In the last few decades, there’s been a lot of noise about the US’s decline as a world superpower. According to a lot of studies, we aren’t really #1 in anything anymore, except for the average cost of healthcare. And while I may not be a political science major, and I tend to look on the bright side of life instead of obsessing about such large-scale issues, I would like to say: yeah, our membership in the Big Important Countries Club might be coming to an end.
For those people who think that such a dramatic decline would be impossible: may I direct your attention to a tiny country in Europe called Austria.
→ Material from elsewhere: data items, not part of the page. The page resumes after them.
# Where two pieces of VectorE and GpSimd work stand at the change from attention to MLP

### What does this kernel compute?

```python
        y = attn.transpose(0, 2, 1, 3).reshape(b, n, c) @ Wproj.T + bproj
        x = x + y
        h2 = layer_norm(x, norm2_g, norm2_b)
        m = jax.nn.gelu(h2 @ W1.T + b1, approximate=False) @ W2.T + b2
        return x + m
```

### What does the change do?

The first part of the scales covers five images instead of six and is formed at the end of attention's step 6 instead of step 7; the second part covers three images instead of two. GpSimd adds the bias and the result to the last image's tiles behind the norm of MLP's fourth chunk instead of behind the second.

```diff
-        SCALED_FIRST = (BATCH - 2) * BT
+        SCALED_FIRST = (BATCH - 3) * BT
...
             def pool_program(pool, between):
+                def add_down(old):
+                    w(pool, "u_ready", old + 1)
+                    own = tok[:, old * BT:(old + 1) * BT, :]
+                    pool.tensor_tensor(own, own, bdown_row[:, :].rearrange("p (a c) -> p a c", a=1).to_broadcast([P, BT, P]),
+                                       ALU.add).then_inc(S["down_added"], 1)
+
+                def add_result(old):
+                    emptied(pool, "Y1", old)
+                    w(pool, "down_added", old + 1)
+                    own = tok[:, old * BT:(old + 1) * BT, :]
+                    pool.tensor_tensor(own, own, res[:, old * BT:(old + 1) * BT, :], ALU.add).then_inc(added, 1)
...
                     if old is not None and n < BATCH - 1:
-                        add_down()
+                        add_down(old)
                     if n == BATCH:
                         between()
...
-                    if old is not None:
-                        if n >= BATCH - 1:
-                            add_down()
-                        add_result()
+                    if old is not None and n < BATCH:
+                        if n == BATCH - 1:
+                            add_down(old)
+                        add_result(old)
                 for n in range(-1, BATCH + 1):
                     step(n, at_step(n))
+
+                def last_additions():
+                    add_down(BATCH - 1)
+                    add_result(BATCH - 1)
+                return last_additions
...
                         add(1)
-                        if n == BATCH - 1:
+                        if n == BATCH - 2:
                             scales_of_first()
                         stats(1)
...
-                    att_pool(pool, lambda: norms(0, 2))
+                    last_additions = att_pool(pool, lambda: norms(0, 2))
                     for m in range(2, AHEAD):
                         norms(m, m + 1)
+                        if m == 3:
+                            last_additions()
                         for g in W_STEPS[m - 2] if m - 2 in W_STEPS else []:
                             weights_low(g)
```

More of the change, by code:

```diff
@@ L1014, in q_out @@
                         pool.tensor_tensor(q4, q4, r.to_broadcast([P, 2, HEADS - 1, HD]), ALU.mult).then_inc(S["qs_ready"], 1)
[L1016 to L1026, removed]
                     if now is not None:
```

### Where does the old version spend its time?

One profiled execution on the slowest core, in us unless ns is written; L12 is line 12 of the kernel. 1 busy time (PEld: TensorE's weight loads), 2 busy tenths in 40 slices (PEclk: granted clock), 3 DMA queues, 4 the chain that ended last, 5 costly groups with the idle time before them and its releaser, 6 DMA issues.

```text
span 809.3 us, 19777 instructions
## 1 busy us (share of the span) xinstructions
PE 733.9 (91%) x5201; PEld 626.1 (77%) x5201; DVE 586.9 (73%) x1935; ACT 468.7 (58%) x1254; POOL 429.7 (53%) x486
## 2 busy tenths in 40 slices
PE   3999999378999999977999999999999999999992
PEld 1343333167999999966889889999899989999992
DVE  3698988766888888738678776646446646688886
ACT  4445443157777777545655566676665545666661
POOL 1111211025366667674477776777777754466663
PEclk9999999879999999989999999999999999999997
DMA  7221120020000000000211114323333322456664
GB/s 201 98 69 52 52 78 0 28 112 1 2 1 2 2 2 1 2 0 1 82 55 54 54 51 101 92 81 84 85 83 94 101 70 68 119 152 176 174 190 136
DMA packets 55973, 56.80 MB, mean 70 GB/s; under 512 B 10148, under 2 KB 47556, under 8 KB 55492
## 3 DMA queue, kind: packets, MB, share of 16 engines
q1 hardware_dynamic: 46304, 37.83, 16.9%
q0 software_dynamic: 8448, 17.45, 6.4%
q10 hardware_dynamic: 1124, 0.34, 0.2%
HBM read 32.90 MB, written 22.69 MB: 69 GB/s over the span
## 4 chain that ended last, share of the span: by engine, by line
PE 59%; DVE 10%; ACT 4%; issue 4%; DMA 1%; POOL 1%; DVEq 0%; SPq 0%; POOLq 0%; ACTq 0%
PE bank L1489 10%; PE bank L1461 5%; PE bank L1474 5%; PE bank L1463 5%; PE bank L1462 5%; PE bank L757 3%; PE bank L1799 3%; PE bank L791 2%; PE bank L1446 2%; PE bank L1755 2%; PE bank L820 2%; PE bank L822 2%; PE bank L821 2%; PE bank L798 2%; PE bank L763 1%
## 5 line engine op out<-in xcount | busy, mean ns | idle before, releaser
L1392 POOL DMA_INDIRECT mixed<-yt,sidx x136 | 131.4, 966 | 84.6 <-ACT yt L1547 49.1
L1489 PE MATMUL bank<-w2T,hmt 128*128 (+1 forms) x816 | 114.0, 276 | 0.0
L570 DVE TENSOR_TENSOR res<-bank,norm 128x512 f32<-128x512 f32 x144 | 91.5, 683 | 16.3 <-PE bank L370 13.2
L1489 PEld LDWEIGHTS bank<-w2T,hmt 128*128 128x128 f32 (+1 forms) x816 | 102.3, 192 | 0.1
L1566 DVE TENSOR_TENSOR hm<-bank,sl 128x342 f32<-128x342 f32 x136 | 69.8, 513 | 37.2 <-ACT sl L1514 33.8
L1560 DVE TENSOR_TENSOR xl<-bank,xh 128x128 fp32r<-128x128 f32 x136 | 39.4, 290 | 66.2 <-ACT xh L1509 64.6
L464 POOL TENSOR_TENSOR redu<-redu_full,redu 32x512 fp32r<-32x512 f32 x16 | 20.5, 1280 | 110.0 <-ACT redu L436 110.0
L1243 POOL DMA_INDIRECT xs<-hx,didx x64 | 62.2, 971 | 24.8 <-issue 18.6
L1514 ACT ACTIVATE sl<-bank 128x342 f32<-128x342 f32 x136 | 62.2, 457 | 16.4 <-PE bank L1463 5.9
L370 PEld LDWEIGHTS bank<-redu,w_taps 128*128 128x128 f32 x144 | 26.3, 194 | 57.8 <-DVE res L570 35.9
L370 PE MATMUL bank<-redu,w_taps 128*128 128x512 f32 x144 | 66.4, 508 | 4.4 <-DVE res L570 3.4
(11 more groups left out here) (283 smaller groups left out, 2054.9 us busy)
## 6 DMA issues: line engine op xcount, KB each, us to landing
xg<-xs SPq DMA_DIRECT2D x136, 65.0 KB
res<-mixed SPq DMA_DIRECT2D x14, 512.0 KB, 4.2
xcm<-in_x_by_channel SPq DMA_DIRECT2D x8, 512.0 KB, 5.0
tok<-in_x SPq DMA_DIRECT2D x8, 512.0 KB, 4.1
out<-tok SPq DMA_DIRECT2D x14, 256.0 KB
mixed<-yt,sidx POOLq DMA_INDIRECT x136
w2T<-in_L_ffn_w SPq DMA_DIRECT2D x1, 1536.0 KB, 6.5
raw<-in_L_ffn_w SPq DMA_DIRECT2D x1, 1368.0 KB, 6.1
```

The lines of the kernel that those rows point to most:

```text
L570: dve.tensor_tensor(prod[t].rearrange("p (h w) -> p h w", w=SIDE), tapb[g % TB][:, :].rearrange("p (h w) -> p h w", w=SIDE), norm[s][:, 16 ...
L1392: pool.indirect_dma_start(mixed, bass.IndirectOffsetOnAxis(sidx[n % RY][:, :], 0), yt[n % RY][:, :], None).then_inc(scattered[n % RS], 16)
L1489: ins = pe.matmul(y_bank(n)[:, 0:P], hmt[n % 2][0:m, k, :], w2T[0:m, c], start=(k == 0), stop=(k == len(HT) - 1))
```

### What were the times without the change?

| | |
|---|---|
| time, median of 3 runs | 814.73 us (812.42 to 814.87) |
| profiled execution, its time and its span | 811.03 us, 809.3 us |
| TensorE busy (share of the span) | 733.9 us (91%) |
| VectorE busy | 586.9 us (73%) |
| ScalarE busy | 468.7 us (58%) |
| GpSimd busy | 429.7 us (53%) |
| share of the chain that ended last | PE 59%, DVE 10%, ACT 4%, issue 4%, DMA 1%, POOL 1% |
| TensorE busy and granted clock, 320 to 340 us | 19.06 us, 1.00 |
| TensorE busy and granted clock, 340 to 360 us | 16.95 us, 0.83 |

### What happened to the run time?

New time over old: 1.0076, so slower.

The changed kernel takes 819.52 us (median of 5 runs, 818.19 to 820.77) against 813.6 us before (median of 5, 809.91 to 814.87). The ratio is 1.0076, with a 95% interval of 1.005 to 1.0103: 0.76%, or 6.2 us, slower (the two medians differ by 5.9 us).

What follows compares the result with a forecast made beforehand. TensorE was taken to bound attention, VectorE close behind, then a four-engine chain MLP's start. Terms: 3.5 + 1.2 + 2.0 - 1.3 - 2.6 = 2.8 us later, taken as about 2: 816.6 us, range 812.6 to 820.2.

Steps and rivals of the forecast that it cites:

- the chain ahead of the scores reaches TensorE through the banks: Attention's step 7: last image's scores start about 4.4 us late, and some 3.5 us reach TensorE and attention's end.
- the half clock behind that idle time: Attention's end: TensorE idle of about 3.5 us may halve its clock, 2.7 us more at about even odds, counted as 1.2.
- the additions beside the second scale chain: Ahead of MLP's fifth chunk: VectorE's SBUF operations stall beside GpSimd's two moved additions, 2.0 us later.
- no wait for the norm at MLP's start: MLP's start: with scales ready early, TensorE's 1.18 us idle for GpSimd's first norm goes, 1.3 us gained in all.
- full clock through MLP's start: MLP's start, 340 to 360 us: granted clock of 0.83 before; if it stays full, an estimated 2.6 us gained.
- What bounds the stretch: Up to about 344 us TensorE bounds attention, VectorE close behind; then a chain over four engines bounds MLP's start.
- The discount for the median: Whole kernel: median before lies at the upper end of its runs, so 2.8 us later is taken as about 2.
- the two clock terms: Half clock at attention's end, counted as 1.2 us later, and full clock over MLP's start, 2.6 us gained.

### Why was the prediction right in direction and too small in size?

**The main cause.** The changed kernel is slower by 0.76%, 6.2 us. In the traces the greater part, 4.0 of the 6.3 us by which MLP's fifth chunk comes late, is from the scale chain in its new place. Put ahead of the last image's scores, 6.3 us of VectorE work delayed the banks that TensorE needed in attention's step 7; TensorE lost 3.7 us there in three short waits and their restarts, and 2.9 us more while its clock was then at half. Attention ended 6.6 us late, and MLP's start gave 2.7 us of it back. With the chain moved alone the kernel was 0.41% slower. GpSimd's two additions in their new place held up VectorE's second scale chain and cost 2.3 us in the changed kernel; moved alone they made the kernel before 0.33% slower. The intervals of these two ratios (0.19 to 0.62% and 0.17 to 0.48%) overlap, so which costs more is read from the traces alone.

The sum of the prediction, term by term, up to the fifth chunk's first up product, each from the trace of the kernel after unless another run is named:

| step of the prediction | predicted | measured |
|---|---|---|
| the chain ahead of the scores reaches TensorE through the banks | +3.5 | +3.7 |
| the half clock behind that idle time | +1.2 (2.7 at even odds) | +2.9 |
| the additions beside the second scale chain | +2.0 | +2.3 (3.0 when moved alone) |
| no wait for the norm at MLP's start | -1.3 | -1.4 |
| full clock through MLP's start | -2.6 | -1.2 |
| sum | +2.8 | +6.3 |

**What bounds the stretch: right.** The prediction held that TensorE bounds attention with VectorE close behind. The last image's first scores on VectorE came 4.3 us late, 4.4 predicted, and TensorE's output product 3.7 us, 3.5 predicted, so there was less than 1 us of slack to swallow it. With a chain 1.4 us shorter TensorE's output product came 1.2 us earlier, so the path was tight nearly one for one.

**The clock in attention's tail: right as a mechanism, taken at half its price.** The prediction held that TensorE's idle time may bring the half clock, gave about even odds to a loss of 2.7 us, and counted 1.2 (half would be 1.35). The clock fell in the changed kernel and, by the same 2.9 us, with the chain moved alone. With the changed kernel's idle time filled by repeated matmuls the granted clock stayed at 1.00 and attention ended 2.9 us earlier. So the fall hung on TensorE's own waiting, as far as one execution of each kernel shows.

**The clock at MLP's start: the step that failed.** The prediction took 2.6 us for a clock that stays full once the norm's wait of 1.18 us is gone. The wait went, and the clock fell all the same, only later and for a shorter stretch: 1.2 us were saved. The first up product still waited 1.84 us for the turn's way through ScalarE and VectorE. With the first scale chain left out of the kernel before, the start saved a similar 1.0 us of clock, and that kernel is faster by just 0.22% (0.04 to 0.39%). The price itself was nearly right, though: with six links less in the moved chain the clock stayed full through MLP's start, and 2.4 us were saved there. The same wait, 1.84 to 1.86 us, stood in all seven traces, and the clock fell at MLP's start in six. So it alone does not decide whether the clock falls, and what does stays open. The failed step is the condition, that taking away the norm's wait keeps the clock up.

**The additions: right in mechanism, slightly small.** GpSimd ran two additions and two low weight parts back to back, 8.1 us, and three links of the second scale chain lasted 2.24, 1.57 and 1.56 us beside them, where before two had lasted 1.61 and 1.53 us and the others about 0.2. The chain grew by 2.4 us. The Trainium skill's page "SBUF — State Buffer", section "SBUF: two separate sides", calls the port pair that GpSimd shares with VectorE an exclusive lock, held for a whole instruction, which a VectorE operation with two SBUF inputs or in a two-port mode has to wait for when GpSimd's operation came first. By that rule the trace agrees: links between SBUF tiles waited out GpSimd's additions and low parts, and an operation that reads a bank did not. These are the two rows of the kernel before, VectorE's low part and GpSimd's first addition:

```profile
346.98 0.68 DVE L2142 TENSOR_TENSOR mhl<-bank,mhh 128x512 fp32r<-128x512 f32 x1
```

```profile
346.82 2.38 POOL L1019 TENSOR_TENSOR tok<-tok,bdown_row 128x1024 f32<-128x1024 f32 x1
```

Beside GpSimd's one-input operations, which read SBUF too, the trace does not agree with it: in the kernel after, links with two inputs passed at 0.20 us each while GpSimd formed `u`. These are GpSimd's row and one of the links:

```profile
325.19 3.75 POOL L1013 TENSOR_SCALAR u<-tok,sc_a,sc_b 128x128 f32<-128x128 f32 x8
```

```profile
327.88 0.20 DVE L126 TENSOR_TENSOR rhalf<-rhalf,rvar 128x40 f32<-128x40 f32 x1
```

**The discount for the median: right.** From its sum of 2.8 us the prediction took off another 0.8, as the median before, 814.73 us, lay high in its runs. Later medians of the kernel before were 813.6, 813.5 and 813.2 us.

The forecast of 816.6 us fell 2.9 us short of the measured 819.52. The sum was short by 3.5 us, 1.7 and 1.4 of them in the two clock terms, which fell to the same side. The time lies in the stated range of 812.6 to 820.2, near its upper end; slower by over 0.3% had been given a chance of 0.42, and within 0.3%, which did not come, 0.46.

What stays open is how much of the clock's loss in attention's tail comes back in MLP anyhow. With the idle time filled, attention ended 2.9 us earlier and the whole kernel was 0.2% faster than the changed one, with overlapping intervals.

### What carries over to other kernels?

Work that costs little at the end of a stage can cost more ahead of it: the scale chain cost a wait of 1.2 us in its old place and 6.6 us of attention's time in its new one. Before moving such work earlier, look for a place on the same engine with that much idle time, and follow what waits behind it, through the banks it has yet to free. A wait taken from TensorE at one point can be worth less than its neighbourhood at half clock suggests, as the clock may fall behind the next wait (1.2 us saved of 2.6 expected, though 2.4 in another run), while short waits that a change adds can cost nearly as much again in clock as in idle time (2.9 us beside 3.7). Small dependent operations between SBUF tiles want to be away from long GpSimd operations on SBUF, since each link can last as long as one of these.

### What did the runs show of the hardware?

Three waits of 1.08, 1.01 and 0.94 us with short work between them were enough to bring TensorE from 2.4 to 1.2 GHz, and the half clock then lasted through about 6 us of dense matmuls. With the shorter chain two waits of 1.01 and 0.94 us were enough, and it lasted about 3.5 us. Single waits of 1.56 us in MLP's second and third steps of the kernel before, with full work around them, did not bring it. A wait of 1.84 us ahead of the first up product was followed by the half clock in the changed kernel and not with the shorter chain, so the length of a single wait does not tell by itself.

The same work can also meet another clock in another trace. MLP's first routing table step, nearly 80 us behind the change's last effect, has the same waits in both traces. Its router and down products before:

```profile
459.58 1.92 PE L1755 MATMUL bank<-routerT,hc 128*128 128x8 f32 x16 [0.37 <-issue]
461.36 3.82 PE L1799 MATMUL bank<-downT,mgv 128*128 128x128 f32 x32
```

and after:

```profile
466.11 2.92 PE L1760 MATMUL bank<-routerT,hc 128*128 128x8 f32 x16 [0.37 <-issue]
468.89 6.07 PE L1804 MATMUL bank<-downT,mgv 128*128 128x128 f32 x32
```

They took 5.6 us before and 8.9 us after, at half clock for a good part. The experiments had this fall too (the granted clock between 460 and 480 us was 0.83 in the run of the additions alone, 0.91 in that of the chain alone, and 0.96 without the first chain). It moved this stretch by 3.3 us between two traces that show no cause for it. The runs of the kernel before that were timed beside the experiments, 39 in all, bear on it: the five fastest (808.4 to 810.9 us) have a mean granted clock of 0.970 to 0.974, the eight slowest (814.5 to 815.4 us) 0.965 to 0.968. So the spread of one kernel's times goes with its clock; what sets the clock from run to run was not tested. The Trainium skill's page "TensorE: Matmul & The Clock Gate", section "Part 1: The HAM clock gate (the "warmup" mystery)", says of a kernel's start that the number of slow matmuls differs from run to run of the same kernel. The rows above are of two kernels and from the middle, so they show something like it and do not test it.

In my experience, most people don’t think of Austria very quickly when they talk about Europe. It’s fairly small and doesn’t have the international fame of the larger countries like Germany, France, Spain, and the UK; when I told people about my study abroad plans, quite a few people barely knew where Austria was or thought I was going to Australia for a semester.
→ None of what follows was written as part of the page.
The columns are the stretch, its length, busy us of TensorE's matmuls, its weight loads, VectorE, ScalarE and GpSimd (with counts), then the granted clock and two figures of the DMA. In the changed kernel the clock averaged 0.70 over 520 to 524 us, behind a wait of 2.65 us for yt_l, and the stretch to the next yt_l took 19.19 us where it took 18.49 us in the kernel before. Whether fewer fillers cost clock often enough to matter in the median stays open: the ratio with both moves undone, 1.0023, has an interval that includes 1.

Even compared to other European countries, Austria is pretty small at 32,000 square miles and a population 8.7 million people; Germany is about 138,000 square miles with 82.6 million people.
For further comparison, my home state of Colorado is 104,000 square miles and has a population of 5.5 million people! The map on the right shows Europe, with Colorado overlaid for a scale comparison.
And yet, Austria had one of the largest empires in Europe only a century ago. I like numbers a lot, so let me lay some important ones out here: the Habsburg Monarchy, as it was nicknamed, ruled largely uninterrupted from 1521-1918. In the 1800s, when the name “Austrian Empire” was officially used, it had the third largest population out of any empire in the world, after Russia and France, and the second largest geographic empire after Russia.
So what happened? How did one of the largest and most powerful empires in the world shrink to a background country the size of Pennsylvania?
Well, there was that little event called World War I. Even though we mostly study Germany’s involvement and how it led to World War II, it was the assassination of the heir presumptive to the Austro-Hungarian Empire that instigated the war. (For my favorite comedic 2-minute refresher on the causes of WWI, watch this video: Frightful First World War Causes of WW1) As a result, the Treaty of Saint-Germain in 1919 dissolved the Austro-Hungarian Empire.
And in the century since then, Austria has largely faded from the geographic and political scene. It’s often only mentioned in passing–usually in the context of the aforementioned assassination of Franz Ferdinand, Maria Theresa’s reformations in the 17o0s, or The Sound of Music. That’s a far cry from being one of the most powerful and important countries in all of Europe.
Yes, WWI caused an unprecedented amount of political upheaval in a very short amount of time. No, I’m not saying that the US will be dissolved into 50 independent states in a similarly short amount of time. But Austria really did lose that Big Important Countries Club membership card; what’s to say that the US won’t as well?